4 months post breakup and feeling worse

lily

Hi everyone, I just recently got dumped on my birthday after 6 long years together with my first love. We were highschool sweet hearts and this breakup was so sudden and unexpected. I’m truly having the hardest time, as soon as he dumped me he refollowed the girl he went to junior year prom with. She’s always been an issue, nothing ever happened but it was more so a self confidence and insecurity issue that stemmed from me bc he basically was almost dating her right before me. Anyways, he refollowed her right after he dumped me, and now he likes all her pictures again and everytime I see it, it shatters everything inside me. I blocked him and her from everything so I can’t see anything anymore, but I feel like i will never get over this pain.

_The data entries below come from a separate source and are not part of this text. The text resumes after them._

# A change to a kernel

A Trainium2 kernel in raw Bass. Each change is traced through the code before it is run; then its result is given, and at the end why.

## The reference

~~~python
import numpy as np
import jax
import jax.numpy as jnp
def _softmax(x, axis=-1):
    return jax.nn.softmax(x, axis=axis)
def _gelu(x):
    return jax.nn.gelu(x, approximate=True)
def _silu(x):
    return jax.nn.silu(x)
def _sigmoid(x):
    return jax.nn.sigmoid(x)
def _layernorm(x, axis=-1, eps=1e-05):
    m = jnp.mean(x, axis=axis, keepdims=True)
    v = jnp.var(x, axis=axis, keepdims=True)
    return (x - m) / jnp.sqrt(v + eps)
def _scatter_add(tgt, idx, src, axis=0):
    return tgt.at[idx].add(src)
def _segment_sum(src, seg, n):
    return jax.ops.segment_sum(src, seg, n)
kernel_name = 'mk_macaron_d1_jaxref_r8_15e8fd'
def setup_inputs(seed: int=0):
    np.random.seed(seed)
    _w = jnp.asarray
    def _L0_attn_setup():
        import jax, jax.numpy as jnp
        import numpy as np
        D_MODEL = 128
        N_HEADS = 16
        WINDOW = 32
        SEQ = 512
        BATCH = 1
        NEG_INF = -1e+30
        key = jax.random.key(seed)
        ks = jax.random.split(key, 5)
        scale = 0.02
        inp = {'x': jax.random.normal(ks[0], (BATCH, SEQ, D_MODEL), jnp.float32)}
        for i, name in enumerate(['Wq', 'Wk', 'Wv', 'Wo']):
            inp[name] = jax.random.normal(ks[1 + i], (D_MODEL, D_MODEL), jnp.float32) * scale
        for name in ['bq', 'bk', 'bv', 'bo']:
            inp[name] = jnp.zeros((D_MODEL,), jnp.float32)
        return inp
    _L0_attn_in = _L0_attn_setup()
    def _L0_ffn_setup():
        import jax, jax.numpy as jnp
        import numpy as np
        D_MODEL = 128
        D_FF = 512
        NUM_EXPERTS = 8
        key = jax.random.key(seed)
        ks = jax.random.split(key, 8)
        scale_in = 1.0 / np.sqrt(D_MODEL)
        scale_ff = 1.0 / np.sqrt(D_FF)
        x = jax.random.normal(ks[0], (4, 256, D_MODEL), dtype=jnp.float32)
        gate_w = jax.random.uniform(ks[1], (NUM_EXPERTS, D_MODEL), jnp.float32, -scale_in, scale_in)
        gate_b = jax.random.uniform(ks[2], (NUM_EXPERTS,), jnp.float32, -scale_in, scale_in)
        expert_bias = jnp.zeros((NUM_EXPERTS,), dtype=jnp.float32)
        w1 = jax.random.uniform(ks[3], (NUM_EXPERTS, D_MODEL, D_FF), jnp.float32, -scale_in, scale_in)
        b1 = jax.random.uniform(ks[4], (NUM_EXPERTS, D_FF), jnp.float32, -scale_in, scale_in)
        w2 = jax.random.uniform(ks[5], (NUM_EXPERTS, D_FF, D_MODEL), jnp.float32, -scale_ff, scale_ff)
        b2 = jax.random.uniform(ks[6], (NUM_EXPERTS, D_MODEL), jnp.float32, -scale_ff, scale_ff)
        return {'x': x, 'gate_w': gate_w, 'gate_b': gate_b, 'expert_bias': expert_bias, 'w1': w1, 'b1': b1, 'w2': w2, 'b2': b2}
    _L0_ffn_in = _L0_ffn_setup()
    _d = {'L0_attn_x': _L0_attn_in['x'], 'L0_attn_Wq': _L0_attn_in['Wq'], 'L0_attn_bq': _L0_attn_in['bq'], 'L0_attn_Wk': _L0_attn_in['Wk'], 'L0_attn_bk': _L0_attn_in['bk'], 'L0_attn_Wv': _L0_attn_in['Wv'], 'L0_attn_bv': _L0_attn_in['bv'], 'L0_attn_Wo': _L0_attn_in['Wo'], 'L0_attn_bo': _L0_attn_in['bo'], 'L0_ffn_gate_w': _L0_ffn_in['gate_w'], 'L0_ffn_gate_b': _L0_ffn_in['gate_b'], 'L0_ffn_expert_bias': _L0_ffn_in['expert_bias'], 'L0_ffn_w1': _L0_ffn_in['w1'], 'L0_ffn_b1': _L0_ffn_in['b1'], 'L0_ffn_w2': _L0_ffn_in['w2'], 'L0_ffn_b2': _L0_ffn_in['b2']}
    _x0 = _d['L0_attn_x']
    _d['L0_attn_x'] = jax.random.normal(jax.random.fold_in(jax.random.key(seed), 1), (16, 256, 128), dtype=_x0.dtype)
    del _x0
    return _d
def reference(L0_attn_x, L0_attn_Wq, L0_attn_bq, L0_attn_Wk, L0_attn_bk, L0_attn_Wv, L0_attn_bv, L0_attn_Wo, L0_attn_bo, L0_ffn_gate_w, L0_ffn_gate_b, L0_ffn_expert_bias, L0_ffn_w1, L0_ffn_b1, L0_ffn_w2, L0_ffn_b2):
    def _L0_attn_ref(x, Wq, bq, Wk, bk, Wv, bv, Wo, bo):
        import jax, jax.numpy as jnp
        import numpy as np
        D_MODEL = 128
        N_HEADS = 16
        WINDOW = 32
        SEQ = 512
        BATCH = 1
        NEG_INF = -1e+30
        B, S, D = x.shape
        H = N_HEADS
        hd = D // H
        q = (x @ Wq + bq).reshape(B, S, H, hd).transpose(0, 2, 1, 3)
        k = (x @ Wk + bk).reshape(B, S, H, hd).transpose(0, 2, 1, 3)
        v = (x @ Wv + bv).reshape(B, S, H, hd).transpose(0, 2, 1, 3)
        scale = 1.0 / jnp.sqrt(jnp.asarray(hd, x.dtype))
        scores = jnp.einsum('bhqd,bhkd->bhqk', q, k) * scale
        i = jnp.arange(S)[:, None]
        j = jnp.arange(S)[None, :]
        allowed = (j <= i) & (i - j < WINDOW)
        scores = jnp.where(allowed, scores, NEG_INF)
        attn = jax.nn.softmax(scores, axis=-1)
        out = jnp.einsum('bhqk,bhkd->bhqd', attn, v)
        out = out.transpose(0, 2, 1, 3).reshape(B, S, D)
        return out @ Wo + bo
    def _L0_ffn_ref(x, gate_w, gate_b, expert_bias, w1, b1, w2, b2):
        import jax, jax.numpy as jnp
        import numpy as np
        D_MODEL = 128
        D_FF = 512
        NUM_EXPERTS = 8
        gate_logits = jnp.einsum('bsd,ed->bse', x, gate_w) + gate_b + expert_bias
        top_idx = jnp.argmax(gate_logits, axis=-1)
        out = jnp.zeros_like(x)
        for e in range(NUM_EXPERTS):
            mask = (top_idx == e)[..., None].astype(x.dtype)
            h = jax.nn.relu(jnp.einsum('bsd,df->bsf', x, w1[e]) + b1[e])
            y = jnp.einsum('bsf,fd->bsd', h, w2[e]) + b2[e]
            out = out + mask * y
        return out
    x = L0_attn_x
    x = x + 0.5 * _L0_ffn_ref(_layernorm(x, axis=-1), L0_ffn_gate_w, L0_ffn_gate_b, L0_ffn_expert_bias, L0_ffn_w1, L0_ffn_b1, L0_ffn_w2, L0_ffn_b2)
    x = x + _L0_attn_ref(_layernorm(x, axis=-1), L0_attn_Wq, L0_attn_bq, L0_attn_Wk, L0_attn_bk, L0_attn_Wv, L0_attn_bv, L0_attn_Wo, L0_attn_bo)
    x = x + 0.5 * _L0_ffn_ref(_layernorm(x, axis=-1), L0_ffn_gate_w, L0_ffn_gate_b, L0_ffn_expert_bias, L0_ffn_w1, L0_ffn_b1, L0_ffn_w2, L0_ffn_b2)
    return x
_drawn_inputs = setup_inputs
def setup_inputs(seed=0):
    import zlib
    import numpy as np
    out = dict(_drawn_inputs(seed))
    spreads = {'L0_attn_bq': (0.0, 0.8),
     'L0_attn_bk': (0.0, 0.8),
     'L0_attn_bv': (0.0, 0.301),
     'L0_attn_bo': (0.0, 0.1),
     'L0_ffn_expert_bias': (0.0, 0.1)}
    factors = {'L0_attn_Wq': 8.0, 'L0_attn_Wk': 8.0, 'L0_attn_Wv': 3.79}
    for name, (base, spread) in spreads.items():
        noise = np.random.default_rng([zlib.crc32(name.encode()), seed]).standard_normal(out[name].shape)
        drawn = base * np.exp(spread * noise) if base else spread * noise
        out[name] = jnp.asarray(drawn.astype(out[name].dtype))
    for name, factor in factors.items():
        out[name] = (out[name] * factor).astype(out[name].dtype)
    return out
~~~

I feel such a deep hurt in my chest, i don’t think i will ever forgive him or move past this because unlike him, i truly loved him so damn much. I would have done anything for him, although I can’t say the same about him for me. There’s so many red flags looking back so i don’t know why i can’t get over it, i feel worse than i did before because i think reality is setting in that we’re done for good. Please tell me it gets better because I’m really losing hope right now. Everyone says it passes, but i don’t think this ever will. I don’t know how to keep going when I’m so depressed and hurt inside. He has completely turned into someone I don’t know, I’m not understanding and i can’t wrap my head around this. I keep having flashbacks of our memories, and thinking about him sleeping with someone else the way he used to with me sickens me. It puts me in such a depressed state, especially thinking about it being with that girl that i can’t stand.